Preclinical models have further illustrated the potential of targeting this drug-tolerant state. In a mouse model of EGFR-mutant lung cancer, chimeric antigen receptor (CAR) T-cell therapy cured 4 out of 10 mice with durable responses, whereas treatment with osimertinib alone or with ADCs failed to produce long-term cures. These findings suggest that novel systemic therapies, including cellular therapies, may effectively eliminate residual resistant populations and extend the duration of benefit from first-line targeted therapy.

Addressing Acquired Resistance

Acquired resistance occurs when tumors initially respond to therapy but later progress. The pattern of progression—whether systemic or focal—guides subsequent treatment decisions. For localized progression, clinicians may employ targeted local therapies such as radiation, while continuing systemic targeted therapy. For systemic progression, tissue biopsies, often combined with liquid biopsies, provide critical insights into the mechanisms of resistance, which can then inform tailored treatment approaches.

For example, EGFR-mutant tumors that acquire MET amplification can respond to combination therapy with osimertinib and MET inhibitors, showing response rates up to 58% compared with 34% for chemotherapy. Similarly, resistance mechanisms involving RET or ALK rearrangements can be addressed with combination strategies targeting the specific alterations. However, the heterogeneity of resistance mechanisms in individual tumors means that a single approach rarely addresses all pathways simultaneously.

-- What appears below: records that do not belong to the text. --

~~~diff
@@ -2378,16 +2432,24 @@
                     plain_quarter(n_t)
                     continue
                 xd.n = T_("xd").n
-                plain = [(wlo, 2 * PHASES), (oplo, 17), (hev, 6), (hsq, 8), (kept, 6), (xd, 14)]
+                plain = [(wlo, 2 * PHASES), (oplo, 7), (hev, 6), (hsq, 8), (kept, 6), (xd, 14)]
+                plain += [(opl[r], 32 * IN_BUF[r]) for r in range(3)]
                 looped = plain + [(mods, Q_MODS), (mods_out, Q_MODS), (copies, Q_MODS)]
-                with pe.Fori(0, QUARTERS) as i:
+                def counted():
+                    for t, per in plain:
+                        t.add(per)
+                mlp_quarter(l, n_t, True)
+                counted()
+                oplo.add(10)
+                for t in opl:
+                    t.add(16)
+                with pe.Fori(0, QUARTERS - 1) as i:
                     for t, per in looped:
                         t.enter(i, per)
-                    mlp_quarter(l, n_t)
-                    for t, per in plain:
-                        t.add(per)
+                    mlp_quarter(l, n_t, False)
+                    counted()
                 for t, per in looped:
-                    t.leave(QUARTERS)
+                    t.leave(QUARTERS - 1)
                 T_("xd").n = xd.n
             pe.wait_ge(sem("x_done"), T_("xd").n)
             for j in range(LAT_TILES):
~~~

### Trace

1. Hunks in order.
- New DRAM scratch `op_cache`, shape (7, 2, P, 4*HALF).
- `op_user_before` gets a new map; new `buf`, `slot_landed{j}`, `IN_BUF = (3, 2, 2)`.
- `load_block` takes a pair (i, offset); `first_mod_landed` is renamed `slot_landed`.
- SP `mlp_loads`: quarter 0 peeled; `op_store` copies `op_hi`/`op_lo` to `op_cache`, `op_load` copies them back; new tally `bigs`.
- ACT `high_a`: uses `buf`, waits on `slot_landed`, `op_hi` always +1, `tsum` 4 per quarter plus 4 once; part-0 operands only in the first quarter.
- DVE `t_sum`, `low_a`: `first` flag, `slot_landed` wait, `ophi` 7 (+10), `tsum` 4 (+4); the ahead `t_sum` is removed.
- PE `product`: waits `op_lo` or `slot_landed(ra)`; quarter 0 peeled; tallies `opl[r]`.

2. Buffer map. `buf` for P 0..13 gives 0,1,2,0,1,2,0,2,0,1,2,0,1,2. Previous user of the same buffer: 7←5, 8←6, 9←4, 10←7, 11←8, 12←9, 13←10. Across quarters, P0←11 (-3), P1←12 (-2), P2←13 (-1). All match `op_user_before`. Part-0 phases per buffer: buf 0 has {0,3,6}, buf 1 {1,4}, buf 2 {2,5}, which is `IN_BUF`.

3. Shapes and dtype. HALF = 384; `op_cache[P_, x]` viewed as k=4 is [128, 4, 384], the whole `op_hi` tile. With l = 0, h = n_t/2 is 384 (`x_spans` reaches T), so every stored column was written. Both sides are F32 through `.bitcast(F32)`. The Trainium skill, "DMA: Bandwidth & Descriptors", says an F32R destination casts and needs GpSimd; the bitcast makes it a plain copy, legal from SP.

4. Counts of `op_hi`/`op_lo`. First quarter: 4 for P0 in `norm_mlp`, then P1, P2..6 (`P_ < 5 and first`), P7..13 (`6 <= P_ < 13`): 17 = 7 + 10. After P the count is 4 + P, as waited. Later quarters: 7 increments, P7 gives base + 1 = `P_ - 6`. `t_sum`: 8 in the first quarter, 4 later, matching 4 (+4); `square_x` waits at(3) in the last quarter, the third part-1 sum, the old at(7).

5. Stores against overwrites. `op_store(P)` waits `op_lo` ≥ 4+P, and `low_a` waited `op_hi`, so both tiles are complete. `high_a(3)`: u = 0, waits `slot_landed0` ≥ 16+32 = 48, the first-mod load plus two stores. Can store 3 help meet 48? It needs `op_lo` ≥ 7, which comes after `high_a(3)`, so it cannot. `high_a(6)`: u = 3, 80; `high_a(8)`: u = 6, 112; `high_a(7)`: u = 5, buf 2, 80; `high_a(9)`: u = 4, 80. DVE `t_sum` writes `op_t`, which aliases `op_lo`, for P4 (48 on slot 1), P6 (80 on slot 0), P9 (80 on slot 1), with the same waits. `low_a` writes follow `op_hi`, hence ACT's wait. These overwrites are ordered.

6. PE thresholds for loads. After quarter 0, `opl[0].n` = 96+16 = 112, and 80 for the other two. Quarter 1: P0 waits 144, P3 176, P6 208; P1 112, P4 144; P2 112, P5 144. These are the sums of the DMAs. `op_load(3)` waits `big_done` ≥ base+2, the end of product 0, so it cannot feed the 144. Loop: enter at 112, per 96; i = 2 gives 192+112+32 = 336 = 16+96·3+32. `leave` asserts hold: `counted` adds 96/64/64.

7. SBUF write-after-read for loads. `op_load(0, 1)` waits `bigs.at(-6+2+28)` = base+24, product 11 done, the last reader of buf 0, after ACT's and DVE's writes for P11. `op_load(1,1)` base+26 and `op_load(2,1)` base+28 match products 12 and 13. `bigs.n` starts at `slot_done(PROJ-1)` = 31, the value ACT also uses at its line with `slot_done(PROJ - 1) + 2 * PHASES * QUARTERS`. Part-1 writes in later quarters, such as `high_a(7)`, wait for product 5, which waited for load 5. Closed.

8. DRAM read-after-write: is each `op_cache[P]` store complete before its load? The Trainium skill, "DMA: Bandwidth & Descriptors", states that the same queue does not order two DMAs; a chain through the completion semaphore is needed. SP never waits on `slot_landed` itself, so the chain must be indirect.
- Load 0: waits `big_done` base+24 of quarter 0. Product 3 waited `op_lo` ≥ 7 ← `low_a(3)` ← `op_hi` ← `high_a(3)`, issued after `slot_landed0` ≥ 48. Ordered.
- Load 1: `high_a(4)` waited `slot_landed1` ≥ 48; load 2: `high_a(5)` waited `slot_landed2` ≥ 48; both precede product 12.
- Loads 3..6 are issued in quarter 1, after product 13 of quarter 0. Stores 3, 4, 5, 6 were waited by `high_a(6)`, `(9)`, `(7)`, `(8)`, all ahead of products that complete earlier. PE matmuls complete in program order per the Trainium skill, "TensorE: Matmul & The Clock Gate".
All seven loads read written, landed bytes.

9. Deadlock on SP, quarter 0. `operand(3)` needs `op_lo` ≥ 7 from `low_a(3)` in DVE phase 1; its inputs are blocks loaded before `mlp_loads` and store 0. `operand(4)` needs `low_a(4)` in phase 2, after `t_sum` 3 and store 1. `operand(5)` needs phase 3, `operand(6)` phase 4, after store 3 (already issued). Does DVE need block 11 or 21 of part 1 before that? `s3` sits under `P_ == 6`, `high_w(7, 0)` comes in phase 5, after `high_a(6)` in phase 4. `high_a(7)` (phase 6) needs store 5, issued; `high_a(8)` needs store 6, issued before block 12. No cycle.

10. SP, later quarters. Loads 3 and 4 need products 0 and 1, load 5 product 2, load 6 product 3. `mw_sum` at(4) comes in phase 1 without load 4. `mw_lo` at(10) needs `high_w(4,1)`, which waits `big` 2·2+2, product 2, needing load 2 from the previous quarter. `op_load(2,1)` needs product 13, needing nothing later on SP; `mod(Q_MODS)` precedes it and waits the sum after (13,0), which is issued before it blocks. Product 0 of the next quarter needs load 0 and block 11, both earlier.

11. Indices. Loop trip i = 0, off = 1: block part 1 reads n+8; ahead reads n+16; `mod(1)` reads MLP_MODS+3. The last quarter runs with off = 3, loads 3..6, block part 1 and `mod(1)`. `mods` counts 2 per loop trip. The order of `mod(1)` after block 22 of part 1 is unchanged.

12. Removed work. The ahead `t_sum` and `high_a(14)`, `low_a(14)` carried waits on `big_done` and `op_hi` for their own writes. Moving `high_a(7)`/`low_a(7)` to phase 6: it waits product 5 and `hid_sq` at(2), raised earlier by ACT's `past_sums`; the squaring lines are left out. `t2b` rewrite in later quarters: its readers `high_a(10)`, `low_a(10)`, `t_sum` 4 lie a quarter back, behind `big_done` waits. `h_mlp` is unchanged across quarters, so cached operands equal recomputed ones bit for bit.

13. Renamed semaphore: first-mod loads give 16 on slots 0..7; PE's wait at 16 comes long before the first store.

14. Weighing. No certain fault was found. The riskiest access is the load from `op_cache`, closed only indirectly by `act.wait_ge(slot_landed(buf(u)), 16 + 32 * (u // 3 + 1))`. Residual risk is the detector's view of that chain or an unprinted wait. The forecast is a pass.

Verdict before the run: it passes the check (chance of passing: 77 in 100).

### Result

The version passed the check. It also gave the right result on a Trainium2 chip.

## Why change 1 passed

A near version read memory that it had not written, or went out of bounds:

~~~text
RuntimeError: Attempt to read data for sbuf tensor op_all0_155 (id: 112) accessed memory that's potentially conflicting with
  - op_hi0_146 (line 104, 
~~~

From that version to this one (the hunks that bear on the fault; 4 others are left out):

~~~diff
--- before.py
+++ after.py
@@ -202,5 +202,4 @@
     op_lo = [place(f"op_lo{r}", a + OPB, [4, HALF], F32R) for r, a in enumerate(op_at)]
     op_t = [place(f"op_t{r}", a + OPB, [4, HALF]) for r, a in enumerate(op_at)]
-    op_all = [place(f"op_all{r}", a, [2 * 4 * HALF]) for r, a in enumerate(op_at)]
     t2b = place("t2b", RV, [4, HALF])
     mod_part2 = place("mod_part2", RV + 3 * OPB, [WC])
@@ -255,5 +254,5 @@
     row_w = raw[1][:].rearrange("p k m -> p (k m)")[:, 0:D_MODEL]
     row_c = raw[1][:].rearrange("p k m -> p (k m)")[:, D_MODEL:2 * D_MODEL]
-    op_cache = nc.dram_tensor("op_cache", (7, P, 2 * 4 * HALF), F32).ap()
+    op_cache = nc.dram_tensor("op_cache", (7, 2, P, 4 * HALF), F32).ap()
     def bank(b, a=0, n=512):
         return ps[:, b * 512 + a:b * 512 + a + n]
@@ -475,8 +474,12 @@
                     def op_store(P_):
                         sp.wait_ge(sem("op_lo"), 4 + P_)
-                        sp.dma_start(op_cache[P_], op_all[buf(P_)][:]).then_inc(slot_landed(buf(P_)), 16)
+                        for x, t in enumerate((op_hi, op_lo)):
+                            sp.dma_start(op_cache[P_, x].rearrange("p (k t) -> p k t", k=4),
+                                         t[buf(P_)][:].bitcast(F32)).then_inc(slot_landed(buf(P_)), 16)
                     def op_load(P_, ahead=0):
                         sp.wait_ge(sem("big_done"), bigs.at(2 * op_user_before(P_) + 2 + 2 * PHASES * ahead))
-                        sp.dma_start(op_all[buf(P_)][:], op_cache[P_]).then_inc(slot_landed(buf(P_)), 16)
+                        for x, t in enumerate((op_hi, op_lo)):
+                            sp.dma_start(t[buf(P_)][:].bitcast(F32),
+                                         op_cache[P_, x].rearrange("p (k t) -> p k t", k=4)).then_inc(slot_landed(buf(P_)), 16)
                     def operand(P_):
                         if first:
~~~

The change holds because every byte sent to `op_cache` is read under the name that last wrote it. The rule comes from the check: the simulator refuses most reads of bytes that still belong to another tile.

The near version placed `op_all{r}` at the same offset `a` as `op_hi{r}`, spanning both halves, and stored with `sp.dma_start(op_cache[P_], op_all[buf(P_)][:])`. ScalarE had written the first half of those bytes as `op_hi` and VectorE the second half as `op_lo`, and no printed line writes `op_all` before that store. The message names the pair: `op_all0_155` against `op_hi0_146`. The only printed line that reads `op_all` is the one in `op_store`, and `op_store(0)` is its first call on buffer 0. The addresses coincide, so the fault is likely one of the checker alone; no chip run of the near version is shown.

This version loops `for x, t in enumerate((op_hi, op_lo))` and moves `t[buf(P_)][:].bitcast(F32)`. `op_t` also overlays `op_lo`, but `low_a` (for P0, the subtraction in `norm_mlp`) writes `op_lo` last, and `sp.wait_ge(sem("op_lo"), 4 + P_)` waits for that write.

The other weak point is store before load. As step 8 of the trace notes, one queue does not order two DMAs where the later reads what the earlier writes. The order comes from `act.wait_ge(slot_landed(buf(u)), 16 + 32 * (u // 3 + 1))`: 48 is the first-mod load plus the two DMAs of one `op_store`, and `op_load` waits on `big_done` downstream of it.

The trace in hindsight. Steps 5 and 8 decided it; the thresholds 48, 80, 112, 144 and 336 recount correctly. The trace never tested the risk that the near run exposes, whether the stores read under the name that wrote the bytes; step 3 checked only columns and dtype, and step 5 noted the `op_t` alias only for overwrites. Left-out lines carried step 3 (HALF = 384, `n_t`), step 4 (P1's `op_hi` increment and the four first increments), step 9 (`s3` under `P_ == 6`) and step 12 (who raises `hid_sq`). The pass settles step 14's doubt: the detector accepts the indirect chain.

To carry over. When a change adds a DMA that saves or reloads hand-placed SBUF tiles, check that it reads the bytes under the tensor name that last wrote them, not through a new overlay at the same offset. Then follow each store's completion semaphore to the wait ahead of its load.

Small Cell Transformation and Novel Therapeutics

Another mechanism of resistance in EGFR-mutant NSCLC is transformation into small cell lung cancer (SCLC). These transformed tumors are treated according to standard SCLC protocols, typically platinum-etoposide chemotherapy. Novel approaches, including tarlatamab (Imdelltra; Amgen) and ADCs, are being evaluated for efficacy in transformed SCLC. Early evidence suggests that combining targeted therapy with chemotherapy may enhance responses in this context, and ongoing trials will clarify the role of immune checkpoint inhibitors and ADCs in these transformed tumors.

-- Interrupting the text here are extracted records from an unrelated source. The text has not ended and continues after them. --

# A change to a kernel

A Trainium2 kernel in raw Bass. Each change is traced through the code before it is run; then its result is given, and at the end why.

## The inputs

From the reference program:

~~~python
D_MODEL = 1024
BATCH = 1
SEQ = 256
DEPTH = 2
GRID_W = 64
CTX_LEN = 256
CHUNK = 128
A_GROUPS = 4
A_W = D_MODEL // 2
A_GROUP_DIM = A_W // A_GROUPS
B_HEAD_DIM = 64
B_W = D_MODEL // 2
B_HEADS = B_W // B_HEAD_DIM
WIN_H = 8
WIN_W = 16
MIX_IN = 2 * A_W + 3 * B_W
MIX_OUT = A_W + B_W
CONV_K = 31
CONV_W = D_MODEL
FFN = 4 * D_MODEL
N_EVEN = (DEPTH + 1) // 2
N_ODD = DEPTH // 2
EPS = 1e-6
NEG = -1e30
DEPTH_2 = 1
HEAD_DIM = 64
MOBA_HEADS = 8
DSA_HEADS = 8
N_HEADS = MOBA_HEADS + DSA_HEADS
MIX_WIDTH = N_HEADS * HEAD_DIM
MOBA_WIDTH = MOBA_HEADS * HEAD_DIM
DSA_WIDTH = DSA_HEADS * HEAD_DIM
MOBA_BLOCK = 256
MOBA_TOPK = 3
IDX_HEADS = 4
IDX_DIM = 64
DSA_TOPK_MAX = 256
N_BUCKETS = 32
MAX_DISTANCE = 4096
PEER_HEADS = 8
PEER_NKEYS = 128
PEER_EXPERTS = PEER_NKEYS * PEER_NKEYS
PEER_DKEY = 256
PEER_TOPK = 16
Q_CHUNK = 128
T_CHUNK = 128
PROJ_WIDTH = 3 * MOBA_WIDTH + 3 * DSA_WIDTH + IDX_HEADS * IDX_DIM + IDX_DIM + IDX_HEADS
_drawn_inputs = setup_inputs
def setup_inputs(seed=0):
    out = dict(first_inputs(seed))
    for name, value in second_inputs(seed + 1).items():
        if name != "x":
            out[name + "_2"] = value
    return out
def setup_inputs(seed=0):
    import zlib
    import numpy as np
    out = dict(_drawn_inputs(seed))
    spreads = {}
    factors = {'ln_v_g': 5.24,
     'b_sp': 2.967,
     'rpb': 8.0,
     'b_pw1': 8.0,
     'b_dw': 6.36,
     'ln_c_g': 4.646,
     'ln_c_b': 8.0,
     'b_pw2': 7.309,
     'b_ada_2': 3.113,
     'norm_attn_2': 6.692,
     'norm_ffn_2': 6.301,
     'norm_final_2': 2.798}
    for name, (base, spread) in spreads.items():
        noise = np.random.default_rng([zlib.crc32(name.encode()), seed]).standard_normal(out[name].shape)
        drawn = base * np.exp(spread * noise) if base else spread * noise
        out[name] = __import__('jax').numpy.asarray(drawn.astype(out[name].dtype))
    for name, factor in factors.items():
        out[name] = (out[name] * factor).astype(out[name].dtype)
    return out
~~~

The Role of ADCs and Broader Therapeutic Approaches

ADCs are emerging as a promising therapeutic option in resistant lung cancers, including those with EGFR mutations. ADCs can target a broad range of resistance mechanisms independent of the specific mutation, providing a more universal approach for patients lacking identifiable targetable alterations. For example, data from trials of troponin-2 ADCs and datopotamab deruxtecan-dlnk (Datroway;_Daiichi Sankyo, Inc) show response rates of approximately 40% in EGFR-mutant lung cancer, with some durable responses. These agents offer hope for patients whose tumors exhibit complex or polyclonal resistance mechanisms.

The Need for Biomarkers

Despite these advances, a major limitation in treating resistant lung cancers is the lack of predictive biomarkers. Biomarkers are essential for identifying which patients are most likely to benefit from combination therapy, local interventions, ADCs, or novel cellular approaches. Ongoing research aims to discover robust markers to guide treatment decisions and maximize therapeutic benefit while minimizing unnecessary toxicity.

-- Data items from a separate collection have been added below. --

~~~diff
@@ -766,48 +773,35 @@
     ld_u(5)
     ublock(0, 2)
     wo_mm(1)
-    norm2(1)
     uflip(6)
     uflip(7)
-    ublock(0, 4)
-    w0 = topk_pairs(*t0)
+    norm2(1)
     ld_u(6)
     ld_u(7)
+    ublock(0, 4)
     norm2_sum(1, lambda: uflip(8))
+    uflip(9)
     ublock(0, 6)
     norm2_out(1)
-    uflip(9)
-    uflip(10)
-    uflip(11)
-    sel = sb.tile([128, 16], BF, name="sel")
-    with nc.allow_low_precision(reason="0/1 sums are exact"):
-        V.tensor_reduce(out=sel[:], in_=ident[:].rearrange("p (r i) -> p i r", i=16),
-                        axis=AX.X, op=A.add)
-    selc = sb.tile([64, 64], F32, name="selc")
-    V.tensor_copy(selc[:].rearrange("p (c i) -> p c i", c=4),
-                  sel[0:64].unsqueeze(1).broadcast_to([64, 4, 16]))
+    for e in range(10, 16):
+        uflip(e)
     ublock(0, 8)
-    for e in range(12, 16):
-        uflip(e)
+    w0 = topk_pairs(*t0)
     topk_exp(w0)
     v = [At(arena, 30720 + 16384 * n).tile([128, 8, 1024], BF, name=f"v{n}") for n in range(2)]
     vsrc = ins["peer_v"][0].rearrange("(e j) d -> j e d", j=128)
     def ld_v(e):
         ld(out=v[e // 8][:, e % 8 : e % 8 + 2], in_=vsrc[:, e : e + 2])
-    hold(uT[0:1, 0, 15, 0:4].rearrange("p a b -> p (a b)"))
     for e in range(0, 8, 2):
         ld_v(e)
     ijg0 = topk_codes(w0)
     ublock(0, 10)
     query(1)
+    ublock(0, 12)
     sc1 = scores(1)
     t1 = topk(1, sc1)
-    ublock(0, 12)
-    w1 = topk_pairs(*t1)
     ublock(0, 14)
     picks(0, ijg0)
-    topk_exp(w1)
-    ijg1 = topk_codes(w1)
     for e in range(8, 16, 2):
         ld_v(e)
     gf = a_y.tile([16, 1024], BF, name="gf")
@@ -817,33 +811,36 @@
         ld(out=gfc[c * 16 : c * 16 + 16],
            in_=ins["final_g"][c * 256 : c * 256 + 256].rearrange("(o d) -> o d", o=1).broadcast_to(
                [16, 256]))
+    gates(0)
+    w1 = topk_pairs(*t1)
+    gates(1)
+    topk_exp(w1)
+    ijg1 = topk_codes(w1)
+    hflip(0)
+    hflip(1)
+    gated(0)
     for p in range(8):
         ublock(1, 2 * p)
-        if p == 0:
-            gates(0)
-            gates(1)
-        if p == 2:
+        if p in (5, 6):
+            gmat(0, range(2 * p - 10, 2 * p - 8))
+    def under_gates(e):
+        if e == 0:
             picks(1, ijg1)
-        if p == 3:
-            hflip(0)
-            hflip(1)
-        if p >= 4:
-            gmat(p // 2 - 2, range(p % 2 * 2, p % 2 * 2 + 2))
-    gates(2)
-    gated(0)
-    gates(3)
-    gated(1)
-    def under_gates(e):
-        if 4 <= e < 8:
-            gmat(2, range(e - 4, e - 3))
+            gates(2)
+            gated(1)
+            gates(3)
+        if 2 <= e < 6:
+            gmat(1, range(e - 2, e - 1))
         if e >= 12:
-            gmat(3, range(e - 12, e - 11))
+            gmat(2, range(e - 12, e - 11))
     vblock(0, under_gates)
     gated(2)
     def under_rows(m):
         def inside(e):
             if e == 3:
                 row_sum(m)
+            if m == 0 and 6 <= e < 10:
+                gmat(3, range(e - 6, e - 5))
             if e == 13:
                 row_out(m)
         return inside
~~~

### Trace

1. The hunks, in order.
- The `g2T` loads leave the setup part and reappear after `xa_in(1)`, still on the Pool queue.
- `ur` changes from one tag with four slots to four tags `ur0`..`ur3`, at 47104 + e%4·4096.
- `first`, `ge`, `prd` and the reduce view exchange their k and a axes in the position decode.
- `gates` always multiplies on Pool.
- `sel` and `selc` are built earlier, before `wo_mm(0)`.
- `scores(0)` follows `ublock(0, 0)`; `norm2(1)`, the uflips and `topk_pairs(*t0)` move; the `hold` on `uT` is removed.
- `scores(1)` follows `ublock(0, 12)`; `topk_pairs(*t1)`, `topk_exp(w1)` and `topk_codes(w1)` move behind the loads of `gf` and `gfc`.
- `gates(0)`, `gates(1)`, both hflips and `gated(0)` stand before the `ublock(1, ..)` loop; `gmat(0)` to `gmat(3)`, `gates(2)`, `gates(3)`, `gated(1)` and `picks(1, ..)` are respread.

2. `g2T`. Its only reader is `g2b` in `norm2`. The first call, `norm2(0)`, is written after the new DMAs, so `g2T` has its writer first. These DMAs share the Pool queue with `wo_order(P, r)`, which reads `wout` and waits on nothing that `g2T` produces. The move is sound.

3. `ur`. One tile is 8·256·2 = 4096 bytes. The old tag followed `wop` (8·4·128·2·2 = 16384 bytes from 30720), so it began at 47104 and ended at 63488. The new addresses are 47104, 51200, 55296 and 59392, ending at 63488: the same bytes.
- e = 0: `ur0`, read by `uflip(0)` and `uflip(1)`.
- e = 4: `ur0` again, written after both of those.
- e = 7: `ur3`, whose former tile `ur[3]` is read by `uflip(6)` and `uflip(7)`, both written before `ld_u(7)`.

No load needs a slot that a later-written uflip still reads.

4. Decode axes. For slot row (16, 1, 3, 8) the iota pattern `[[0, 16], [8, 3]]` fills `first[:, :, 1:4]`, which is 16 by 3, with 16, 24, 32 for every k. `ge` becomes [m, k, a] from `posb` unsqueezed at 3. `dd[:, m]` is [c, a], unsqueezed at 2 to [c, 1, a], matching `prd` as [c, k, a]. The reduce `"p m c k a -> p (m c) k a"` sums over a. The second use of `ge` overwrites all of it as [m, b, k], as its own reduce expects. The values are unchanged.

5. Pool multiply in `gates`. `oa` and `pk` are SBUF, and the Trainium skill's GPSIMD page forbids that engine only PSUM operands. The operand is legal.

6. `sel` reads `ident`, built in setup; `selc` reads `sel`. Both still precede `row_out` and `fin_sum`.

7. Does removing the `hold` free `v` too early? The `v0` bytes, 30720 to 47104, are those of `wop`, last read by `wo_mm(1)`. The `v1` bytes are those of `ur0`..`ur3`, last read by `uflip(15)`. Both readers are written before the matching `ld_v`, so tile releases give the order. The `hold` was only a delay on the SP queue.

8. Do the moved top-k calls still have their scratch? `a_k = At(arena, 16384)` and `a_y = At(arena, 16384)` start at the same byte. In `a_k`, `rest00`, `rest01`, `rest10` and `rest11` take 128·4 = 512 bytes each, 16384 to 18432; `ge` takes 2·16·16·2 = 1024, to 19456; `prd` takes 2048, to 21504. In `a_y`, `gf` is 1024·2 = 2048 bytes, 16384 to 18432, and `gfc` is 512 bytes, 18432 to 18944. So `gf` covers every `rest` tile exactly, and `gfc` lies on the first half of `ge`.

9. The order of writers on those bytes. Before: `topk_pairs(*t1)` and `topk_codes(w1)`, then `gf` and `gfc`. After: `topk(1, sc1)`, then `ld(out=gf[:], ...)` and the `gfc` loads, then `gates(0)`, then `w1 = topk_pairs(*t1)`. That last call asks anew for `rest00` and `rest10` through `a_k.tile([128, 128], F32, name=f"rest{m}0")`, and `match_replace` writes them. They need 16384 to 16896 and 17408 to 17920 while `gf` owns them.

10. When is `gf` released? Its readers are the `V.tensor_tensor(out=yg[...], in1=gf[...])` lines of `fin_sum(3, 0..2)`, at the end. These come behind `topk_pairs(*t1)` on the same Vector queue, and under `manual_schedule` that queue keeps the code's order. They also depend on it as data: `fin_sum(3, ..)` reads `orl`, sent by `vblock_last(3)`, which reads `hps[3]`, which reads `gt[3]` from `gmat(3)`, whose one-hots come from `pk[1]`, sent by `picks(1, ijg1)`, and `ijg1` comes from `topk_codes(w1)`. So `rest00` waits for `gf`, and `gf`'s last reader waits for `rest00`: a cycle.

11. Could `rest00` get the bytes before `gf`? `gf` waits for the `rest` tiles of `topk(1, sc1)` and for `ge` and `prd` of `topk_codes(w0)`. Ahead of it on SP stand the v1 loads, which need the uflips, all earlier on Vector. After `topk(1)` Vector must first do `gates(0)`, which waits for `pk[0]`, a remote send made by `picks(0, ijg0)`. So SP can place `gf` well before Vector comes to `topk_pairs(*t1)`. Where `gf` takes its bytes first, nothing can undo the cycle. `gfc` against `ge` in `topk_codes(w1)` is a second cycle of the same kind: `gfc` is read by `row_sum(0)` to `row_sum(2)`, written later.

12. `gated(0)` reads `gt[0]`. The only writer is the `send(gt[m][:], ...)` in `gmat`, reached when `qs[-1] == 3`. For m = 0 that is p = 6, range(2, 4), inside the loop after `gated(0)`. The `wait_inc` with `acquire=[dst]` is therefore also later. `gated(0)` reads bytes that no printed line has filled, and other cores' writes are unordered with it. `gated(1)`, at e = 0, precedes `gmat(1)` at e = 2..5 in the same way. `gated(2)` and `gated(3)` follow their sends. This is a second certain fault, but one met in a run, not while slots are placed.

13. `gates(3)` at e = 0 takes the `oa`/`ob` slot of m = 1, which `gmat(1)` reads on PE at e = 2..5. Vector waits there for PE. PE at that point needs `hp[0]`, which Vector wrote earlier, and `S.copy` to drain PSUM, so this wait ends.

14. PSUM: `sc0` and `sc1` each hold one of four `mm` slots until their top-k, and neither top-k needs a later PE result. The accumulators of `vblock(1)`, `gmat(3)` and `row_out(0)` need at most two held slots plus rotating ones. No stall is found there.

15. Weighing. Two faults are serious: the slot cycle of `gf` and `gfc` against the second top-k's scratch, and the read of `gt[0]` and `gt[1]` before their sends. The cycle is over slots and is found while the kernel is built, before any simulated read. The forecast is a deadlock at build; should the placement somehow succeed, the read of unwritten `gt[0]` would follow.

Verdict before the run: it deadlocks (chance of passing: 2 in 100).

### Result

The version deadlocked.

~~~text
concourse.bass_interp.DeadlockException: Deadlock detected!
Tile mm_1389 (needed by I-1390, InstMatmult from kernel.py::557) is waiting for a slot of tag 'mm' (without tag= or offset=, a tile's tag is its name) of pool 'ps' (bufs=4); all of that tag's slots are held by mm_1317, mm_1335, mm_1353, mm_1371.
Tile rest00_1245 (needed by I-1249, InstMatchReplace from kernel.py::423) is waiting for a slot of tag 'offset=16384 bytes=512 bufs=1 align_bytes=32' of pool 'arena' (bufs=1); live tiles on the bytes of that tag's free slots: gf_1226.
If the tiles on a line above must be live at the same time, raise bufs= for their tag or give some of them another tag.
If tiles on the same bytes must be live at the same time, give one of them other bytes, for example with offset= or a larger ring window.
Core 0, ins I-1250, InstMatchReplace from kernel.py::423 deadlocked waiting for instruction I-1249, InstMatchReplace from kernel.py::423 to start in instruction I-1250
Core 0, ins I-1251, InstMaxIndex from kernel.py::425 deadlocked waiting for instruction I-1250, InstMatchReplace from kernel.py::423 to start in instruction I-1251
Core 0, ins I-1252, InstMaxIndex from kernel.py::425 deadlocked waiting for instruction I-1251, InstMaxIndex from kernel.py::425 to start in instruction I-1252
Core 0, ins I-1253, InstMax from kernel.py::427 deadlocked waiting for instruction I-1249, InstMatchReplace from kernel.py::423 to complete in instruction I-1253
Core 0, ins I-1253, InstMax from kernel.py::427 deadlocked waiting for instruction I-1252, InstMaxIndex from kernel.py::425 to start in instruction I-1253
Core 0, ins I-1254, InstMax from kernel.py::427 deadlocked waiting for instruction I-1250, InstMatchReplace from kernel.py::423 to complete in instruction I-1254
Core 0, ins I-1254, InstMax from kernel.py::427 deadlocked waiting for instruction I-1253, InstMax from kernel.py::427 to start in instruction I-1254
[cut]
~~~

“Careful biomarker-driven strategies will be key to tailoring treatments and improving patient outcomes in resistant lung cancers,” Jänne said.

Conclusion

Drug resistance remains a formidable challenge in advanced lung cancer, but evolving strategies offer new hope. By understanding the origins of resistance—from pre-existing clones to drug-tolerant persistent states—clinicians can better tailor therapy to individual patients. Combination therapies, local interventions, ADCs, and CAR T cells all provide promising avenues to overcome resistance, while ongoing research into biomarkers will be crucial for guiding these approaches.

REFERENCES

Wolf J, Jänne P, Leighl N. Targeting oncogenes in NSCLC. Presented at: European Society for Medical Oncology 2025 Congress. October 17, 2025, to October 21, 2025. Berlin, Germany.